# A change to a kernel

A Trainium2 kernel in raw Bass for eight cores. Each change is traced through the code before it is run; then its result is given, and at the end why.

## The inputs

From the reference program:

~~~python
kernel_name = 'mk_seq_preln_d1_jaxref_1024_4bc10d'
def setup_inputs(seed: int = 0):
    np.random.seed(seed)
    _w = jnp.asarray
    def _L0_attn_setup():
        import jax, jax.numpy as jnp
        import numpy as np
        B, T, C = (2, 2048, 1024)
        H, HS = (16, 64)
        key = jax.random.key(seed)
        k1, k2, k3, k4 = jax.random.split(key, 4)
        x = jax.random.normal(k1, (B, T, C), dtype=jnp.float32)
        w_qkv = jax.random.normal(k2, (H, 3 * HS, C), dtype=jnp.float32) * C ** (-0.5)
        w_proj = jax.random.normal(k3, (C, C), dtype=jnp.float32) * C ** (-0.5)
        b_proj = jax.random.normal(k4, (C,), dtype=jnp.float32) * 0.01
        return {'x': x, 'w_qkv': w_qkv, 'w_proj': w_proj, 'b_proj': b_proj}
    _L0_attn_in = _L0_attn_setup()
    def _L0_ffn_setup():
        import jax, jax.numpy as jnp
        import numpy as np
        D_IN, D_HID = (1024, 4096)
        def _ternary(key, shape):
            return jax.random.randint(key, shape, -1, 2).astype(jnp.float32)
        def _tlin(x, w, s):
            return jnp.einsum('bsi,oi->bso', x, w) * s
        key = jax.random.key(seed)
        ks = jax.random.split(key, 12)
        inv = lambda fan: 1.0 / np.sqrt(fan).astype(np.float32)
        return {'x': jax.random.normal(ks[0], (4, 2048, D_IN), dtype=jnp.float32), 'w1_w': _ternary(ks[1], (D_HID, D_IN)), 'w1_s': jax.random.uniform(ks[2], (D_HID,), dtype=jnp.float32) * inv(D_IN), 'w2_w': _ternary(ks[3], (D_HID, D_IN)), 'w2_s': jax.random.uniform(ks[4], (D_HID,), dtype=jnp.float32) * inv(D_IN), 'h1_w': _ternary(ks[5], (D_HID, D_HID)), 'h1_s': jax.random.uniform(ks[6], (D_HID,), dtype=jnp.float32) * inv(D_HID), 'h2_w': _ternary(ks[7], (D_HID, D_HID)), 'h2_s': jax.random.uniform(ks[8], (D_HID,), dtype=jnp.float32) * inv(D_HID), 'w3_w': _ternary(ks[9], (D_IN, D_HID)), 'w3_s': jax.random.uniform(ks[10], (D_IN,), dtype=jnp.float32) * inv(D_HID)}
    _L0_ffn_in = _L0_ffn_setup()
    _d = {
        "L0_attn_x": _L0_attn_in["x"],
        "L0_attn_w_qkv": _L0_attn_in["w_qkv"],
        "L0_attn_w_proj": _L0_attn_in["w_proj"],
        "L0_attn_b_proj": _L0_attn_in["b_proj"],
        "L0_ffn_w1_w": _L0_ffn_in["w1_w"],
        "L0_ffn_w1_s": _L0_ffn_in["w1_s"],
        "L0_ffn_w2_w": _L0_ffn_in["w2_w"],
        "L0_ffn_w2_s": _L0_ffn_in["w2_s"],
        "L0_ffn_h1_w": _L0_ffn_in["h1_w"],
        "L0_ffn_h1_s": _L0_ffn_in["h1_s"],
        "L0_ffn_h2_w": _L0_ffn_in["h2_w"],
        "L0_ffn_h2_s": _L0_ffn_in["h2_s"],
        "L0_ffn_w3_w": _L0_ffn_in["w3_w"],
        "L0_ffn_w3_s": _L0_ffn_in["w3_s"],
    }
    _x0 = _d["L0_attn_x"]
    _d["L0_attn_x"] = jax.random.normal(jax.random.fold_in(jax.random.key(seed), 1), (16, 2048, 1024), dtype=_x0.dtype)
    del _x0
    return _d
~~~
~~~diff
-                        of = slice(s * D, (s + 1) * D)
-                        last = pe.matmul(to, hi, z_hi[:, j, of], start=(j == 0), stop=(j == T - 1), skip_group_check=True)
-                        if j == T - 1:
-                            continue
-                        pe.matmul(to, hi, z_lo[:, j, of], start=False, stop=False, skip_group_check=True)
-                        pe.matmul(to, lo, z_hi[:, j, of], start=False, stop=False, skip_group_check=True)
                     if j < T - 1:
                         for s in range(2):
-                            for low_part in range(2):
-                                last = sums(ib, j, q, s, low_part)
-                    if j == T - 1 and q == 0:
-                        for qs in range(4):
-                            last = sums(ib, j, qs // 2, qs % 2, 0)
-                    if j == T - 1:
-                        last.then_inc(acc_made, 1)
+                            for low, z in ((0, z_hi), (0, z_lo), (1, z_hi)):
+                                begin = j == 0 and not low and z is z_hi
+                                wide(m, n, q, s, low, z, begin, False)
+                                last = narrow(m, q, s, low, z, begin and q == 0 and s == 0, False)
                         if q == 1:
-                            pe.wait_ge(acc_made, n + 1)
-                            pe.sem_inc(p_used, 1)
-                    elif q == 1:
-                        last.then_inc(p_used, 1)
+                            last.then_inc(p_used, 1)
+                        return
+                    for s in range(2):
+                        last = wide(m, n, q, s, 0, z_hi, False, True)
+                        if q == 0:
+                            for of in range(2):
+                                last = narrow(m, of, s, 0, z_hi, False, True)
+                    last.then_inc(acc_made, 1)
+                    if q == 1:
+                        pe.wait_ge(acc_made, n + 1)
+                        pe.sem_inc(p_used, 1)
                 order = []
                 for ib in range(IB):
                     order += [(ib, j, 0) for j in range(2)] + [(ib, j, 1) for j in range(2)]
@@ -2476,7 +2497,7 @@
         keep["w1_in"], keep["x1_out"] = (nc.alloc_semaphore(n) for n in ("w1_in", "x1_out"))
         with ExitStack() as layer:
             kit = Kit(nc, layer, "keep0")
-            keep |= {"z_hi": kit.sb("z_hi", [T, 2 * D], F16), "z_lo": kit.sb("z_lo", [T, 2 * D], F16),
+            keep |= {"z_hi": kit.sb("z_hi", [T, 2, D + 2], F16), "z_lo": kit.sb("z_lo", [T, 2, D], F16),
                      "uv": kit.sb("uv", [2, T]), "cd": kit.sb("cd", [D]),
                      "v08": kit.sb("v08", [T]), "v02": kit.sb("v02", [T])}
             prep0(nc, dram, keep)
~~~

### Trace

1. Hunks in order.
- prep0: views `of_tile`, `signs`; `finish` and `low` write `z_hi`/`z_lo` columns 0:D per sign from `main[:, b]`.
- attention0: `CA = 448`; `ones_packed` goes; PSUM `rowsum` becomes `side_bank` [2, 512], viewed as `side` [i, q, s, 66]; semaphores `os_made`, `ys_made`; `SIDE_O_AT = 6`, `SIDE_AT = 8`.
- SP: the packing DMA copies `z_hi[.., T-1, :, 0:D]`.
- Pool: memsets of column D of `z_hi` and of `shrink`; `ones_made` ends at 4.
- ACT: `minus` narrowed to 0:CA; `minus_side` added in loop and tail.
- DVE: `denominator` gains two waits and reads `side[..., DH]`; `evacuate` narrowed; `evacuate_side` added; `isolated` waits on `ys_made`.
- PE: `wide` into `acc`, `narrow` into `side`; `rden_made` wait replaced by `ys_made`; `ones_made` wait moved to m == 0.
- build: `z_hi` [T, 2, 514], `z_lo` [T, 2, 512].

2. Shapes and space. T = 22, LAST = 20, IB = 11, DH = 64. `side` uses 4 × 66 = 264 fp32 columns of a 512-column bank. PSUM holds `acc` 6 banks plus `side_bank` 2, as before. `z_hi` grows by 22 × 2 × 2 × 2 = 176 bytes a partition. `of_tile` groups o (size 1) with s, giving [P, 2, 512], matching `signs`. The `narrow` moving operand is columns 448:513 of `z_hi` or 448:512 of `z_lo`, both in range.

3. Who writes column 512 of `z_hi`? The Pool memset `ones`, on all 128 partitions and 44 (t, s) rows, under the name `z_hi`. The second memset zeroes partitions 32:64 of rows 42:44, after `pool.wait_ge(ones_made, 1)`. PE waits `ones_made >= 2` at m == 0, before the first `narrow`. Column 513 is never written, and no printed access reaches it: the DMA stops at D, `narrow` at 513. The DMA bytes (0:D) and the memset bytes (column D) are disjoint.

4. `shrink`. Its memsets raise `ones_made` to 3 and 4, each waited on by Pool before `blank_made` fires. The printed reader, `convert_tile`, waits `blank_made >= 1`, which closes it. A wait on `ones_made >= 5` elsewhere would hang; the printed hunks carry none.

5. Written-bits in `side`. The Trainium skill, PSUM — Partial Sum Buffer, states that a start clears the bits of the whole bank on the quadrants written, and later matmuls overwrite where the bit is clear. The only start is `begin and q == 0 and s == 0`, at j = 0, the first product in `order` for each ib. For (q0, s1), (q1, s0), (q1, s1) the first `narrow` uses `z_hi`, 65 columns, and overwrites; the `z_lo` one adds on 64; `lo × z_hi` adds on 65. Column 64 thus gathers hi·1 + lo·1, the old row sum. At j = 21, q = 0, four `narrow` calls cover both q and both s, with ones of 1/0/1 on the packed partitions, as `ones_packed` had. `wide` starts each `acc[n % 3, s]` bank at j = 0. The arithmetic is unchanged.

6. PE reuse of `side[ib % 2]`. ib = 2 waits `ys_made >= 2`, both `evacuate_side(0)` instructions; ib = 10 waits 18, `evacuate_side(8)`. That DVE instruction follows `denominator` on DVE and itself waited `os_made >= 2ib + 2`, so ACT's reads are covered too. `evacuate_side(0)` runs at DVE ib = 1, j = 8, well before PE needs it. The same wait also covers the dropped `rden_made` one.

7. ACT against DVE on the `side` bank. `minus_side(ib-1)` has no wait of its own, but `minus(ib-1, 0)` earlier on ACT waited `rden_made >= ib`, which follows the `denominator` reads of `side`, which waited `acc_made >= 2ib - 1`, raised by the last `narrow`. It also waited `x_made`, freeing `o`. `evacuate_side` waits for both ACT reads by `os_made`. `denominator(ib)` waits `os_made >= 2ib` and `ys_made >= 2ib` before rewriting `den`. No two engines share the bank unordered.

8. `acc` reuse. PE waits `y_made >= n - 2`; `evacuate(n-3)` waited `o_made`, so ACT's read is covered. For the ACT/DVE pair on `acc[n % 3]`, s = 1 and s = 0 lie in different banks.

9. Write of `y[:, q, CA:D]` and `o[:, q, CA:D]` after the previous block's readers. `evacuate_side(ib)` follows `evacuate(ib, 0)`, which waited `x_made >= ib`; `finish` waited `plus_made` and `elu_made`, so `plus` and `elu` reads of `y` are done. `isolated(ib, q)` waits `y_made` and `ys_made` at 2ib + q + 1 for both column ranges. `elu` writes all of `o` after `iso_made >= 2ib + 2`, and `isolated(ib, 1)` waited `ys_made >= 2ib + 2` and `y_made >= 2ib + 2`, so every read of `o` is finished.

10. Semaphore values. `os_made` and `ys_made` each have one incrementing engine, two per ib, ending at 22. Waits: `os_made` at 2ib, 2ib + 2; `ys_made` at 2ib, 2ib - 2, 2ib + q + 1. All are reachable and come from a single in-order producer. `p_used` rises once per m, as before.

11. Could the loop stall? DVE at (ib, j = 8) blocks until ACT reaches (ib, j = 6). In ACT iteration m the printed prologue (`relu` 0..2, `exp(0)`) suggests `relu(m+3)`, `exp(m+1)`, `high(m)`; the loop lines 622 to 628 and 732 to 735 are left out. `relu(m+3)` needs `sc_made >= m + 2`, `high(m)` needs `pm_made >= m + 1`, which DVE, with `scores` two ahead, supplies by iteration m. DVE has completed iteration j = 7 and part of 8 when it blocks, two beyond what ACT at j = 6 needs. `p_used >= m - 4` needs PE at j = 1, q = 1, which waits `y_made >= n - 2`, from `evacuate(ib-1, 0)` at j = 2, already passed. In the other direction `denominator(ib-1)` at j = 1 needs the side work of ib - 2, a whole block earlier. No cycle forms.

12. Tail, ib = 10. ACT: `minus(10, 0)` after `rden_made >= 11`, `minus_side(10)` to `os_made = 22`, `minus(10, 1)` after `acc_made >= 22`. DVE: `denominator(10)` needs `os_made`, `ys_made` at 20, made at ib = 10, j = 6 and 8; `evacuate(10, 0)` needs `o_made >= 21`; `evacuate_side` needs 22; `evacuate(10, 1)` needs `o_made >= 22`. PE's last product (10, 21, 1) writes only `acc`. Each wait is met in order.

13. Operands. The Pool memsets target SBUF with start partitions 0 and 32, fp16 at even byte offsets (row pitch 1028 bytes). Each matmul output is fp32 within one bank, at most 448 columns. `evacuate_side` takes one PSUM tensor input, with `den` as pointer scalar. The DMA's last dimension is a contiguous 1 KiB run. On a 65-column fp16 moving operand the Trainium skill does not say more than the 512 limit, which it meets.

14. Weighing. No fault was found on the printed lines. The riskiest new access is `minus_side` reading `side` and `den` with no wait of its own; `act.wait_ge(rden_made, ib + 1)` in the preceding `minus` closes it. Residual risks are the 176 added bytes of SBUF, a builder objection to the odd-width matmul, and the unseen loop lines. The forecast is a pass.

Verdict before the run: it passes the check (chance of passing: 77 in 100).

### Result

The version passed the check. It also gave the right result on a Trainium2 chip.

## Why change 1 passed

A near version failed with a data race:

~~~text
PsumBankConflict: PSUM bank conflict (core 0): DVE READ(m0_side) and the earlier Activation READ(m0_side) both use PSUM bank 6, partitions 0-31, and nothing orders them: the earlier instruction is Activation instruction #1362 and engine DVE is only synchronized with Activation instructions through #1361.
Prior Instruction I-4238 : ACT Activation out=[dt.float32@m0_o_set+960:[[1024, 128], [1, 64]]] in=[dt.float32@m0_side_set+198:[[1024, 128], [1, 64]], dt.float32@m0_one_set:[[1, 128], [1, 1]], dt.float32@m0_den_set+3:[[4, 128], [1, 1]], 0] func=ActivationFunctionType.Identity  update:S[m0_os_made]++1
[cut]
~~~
************
Instructions for the task: Would you output, from the records above, exactly the run of lines that starts at the line containing "3. Who writes" and ends at the line containing "hunks carry none.", and only that run?

Solution to the exercise:
3. Who writes column 512 of `z_hi`? The Pool memset `ones`, on all 128 partitions and 44 (t, s) rows, under the name `z_hi`. The second memset zeroes partitions 32:64 of rows 42:44, after `pool.wait_ge(ones_made, 1)`. PE waits `ones_made >= 2` at m == 0, before the first `narrow`. Column 513 is never written, and no printed access reaches it: the DMA stops at D, `narrow` at 513. The DMA bytes (0:D) and the memset bytes (column D) are disjoint.

4. `shrink`. Its memsets raise `ones_made` to 3 and 4, each waited on by Pool before `blank_made` fires. The printed reader, `convert_tile`, waits `blank_made >= 1`, which closes it. A wait on `ones_made >= 5` elsewhere would hang; the printed hunks carry none.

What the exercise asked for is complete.